August 1, 2011

Crit Chat

We finally got ourselves to a race this weekend!  I say "we" because when The Cyclist began this endeavor, we agreed it would be a team effort.  We make a good team.


For the most part I am in charge of food (aka "fuel")....
...spectator seating...

...(these Kelty chairs are super comfy!)...
...and sometimes activities for me and/or The Munchkin (more about him later)... 

The Cyclist is responsible for his gear, driving to and from whatever event and, of course, racing...
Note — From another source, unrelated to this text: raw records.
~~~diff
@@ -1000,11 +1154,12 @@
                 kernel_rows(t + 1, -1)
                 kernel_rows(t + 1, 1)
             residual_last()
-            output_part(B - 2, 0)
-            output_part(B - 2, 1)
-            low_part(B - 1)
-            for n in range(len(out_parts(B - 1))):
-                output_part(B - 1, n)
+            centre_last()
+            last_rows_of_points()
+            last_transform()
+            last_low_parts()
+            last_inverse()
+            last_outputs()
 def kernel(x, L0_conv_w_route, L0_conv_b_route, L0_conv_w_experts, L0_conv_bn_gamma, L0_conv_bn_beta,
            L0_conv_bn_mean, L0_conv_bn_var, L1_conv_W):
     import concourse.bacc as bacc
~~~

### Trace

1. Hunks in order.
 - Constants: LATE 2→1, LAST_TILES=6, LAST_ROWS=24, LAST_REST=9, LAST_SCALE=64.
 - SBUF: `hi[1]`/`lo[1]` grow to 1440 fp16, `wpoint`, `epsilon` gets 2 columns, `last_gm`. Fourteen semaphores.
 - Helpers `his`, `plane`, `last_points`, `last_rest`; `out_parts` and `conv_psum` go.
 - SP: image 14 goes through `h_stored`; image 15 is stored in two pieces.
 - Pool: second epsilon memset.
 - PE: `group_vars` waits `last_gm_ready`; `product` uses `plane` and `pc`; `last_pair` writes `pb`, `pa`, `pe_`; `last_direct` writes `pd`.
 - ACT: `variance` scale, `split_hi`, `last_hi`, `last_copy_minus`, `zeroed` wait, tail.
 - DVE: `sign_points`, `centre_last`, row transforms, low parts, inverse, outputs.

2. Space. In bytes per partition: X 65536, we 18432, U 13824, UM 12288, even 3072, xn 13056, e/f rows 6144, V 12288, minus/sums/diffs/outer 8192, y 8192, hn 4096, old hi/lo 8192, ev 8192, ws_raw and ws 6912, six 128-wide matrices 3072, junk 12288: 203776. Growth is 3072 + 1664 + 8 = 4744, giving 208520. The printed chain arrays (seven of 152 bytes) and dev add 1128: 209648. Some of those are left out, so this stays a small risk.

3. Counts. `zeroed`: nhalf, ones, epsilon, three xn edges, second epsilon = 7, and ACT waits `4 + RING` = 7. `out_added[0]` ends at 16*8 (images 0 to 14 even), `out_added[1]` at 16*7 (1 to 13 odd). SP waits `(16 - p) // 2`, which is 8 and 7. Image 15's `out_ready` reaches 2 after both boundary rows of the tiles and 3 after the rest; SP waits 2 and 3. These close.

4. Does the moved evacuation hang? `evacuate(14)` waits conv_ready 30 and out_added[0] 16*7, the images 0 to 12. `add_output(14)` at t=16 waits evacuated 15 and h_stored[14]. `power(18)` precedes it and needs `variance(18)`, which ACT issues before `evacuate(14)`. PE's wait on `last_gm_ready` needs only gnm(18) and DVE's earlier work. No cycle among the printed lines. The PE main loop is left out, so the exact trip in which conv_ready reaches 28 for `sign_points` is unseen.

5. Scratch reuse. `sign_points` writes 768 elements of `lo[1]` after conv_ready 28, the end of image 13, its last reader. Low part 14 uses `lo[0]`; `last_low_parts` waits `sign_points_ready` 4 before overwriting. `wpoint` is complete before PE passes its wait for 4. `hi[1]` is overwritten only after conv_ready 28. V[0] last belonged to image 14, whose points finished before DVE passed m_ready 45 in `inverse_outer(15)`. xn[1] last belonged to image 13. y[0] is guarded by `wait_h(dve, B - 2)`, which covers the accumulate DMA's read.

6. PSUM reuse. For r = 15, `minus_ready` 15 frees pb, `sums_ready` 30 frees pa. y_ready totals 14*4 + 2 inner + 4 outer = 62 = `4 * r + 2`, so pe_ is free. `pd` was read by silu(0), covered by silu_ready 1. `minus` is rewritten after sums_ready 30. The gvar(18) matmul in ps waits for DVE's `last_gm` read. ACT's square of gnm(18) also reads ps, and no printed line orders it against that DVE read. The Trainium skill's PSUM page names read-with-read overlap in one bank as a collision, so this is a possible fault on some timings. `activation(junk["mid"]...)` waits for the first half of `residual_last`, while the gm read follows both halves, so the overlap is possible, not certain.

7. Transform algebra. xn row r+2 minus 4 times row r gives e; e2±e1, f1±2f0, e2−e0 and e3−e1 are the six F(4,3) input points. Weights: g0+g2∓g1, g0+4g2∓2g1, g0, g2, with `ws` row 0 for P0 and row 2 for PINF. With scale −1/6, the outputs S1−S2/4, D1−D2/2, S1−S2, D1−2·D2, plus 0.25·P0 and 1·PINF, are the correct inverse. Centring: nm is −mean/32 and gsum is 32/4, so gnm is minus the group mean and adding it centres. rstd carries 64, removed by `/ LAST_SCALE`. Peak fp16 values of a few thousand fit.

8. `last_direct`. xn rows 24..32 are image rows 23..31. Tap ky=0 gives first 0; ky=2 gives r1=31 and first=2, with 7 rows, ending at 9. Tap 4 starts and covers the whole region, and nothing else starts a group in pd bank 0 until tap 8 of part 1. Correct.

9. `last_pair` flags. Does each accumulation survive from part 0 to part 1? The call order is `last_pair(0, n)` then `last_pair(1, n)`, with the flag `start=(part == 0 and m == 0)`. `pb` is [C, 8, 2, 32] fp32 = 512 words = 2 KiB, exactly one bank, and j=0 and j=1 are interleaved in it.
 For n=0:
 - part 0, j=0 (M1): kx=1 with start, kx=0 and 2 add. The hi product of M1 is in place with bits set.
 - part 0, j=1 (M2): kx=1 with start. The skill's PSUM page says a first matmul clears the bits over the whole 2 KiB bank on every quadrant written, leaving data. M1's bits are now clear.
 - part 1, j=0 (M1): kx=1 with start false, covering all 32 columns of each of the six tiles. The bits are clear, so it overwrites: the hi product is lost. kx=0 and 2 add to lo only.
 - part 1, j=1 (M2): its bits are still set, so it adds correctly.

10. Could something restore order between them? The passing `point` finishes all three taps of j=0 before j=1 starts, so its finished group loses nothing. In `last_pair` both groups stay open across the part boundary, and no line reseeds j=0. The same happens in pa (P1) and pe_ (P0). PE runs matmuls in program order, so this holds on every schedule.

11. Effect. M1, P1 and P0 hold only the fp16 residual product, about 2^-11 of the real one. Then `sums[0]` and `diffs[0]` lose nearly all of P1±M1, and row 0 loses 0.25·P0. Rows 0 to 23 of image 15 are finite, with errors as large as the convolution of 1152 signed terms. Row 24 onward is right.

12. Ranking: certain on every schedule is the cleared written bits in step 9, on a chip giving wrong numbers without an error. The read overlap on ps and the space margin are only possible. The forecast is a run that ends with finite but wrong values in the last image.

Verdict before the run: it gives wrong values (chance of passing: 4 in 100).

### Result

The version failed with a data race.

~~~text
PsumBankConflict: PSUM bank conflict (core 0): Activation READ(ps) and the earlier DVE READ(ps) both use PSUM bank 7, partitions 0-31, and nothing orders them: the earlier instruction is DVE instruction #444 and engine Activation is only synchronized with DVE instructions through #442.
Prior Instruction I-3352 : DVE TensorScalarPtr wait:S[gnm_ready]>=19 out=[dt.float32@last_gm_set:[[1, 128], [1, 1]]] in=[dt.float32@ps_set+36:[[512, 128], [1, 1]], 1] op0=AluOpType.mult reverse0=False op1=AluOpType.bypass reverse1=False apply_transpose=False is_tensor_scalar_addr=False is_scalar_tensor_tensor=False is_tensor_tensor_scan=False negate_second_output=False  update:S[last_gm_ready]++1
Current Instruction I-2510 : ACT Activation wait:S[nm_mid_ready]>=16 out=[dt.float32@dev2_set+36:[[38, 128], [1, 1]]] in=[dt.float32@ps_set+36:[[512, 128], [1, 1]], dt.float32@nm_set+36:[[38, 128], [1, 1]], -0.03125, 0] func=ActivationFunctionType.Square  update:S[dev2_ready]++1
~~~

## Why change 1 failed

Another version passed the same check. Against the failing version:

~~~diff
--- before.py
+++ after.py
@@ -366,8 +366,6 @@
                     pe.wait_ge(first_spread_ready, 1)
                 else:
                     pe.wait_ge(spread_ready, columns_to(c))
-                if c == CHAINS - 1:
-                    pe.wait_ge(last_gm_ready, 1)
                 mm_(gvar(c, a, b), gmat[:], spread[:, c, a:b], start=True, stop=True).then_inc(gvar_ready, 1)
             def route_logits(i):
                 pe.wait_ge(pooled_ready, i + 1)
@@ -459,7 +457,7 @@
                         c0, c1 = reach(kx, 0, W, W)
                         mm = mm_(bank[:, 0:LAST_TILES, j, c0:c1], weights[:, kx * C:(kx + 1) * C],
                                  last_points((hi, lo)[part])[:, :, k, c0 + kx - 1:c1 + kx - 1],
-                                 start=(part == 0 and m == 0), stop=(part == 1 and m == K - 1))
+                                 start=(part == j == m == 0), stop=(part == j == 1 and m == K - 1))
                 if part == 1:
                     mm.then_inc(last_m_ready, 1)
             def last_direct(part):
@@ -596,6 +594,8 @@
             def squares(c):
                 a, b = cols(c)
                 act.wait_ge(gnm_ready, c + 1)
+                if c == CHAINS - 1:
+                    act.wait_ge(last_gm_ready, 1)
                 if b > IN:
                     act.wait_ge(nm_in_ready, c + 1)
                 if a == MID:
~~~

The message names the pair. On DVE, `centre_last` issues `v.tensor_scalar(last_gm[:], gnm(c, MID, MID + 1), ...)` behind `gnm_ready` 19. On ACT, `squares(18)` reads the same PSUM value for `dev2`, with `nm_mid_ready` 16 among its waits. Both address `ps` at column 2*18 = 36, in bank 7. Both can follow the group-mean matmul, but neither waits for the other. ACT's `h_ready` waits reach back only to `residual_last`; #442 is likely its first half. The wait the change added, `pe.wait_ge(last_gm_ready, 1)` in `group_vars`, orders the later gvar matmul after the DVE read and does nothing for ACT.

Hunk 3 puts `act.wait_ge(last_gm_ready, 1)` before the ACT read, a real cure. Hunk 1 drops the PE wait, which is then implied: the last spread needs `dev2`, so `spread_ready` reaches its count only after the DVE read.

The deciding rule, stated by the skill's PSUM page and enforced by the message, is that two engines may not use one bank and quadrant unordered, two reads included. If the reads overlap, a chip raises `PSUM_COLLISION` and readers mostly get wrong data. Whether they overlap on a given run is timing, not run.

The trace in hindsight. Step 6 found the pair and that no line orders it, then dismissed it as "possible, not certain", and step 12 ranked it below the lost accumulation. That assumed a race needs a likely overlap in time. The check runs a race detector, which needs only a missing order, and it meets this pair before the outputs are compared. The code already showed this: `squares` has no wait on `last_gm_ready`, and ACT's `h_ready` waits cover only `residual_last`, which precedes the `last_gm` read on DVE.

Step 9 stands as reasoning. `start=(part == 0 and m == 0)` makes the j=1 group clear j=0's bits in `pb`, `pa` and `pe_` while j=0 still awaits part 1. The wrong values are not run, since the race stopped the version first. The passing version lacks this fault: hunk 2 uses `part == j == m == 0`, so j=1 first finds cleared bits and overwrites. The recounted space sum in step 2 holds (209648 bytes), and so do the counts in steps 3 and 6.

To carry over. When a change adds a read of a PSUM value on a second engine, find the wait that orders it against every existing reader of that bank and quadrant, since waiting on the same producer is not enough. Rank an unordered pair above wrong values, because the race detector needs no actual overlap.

Before I give everyone the scoop on the race (it was a biggie), I wanted to put on my teacher hat and give a little race tutorial.....

Here goes....

The Cyclist mostly races in Crit's.  "Crit" is short for Criterium, which is defined by Merriam Webster as, "a bicycle race of a specified number of laps on a closed course over public roads closed to normal traffic"  (merriam-webster.com/dictionary/criterium).

For those who don't know cycling, I like to describe it as NASCAR on bikes.  Basically, there is a one mile (usually loop, or modified loop) course where riders race for a specific period of time, usually 1-1.5 hours.  Once the time gets down towards the end, lap cards are put up.  The first rider to cross the line wins. Crit's are often held in a business park type area.  Larger events are on main public roads or in the center of town. Crit racing is very exciting to watch because the race passes by often and as a spectator you are free to walk the edge of the entire course.  Crit's are especially exciting for me to watch because The Cyclist is a sprinter. 

To keep the race even more exciting, there are usually primes (read preem).  A prime is like a race within the race.  The announcer will ring a bell and announce over the loud speaker "prime lap" as the riders pass.  Whoever crosses first on that lap, wins a prime, or prize.

In cycling there are categories - 5, 4, 3, 2, 1, PRO.  Everyone starts as a CAT 5 (women's categories start at CAT 4), and from that position you must earn points to advance to the next category.  Each advancement is harder to achieve.  Points are initially earned by completing a number of races (with the group) in a given period of time (usually a calendar year), or, by placing in and/or winning races.  Races are usually scheduled by category - all 5's, 4/5's, 2/3's, 2's, PRO/1/2 and PRO/1 (or some variation of these). 

Essentially, CAT 1's are professional riders, but aren't considered PRO until they are picked up by a professional team and paid to race.  Most CAT 1/2 teams offer sponsorship to their riders for various products.  My Cyclist is a CAT 2.  

Another thing about cycling - it is a team sport.  There is a lot of strategy happening at all times.  I would like to comment more on this, but I am still trying to learn and understand it all myself.  I think spotting strategy is easiest in races like Tour De France.

Probably my favorite part of racing is being outside and travel.  The Cyclist and I like to explore and this is just another way of doing it.  Plus, we have met a lot of really great friends through the cycling community.  Last (and maybe most importantly) we feel like it's a great example for The Munchkin to spend time at fun events that also encourage being fit and healthy.

So, hopefully my "Crit Chat" wasn't too painful! Later this week I'll give a low-down (and much more exciting post!) of Sunday's race - Tour De Nez.